Architecture Overview
Understanding how OptimaGPT's components relate to each other will help you plan your installation and diagnose any issues.
How the components connect
Users & applications
│ HTTPS
▼
OptimaGateway
├── Admin interface
├── OptimaChat (web UI)
└── OpenAI-compatible API
│ WebSocket (encrypted)
▼
OptimaNode
└── AI Model (GGUF)
Requests from users and applications arrive at the Gateway over HTTPS. The Gateway authenticates the request, selects an available Node, and forwards the inference work to it over an encrypted WebSocket connection. The Node runs the model and returns the result to the Gateway, which delivers it back to the caller.
OptimaGateway
The Gateway is the front door to your OptimaGPT installation. It is the only component that needs to be reachable from your users and applications. It handles:
- Authentication — Users log in with a username and password. Applications authenticate with an API key or a JWT token.
- Routing — Incoming inference requests are distributed across connected, available Nodes.
- The admin interface — All configuration lives here: users, API keys, node management, model settings, MCP servers, and diagnostics.
- OptimaChat — The user-facing chat interface runs inside the Gateway. Users access it by opening a browser and navigating to the Gateway's address.
The Gateway exposes an OpenAI-compatible API, meaning any application that supports OpenAI can be configured to use OptimaGPT without modification.
OptimaNode
The Node handles inference. It does not expose an external API — it communicates only with the Gateway. Each Node:
- Scans a designated local directory for GGUF model files and registers them with the Gateway.
- Launches and supervises a dedicated inference process for each enabled model.
- Accepts inference requests from the Gateway and returns results.

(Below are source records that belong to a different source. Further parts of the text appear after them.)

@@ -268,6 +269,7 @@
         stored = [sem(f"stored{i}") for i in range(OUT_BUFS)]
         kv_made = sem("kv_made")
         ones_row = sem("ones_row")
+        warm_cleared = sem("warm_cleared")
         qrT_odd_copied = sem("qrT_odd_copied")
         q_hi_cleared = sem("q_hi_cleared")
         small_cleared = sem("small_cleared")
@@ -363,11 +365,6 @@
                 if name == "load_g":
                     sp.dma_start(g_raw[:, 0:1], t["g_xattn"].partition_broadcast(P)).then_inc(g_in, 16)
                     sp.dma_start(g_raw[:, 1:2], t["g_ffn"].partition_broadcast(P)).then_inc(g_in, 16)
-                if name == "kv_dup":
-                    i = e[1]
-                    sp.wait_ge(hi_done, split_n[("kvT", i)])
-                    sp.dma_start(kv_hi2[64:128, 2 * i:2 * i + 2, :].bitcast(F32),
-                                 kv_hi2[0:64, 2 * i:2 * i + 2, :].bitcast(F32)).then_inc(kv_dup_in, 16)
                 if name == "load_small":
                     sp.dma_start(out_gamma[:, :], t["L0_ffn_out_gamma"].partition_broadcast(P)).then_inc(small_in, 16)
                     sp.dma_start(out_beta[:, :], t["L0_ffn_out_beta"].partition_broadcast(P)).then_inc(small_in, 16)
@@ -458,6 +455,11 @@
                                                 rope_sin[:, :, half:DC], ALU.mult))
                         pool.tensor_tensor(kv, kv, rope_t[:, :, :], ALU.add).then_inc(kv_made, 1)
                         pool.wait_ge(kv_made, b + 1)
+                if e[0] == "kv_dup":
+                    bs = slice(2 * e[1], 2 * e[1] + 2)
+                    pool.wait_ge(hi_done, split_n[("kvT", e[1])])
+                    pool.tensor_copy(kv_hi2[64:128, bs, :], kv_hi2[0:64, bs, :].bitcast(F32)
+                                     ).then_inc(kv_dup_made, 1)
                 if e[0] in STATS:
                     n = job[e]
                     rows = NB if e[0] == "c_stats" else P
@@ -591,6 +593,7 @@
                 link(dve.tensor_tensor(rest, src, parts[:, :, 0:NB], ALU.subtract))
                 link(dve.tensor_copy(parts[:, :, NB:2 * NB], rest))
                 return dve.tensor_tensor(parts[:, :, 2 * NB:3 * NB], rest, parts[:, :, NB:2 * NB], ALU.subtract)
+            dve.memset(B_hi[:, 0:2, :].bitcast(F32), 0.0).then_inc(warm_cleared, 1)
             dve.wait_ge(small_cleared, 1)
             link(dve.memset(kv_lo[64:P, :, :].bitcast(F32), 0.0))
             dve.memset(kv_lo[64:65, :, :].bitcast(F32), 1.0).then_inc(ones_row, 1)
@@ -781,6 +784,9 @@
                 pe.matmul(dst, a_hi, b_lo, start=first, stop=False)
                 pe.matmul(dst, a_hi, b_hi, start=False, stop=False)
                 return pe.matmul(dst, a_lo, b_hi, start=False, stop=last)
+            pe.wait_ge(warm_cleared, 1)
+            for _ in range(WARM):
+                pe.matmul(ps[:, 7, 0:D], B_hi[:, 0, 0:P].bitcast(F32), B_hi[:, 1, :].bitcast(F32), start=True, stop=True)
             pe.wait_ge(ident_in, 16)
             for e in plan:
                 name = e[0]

- Reports hardware metrics (CPU, GPU, RAM, VRAM) back to the Gateway in real time.
OptimaChat
OptimaChat is the user-facing chat interface. It runs inside the Gateway — no separate installation is needed. Users open a browser, navigate to the Gateway's address, and log in. The OptimaGPT desktop application provides the same interface in a native window, without needing a browser.
Deployment patterns
Single machine Gateway and Node installed together on one server. The simplest setup, appropriate when a single machine has sufficient hardware for both roles.
Separate machines Gateway on one server, one or more Nodes on other machines. Useful when your inference hardware (a machine with a GPU, for example) is separate from the server you want to expose to your network.
Multiple Nodes One Gateway with several Nodes connected. Inference requests are distributed across Nodes automatically. Useful for handling more concurrent users, or for running different models on different machines.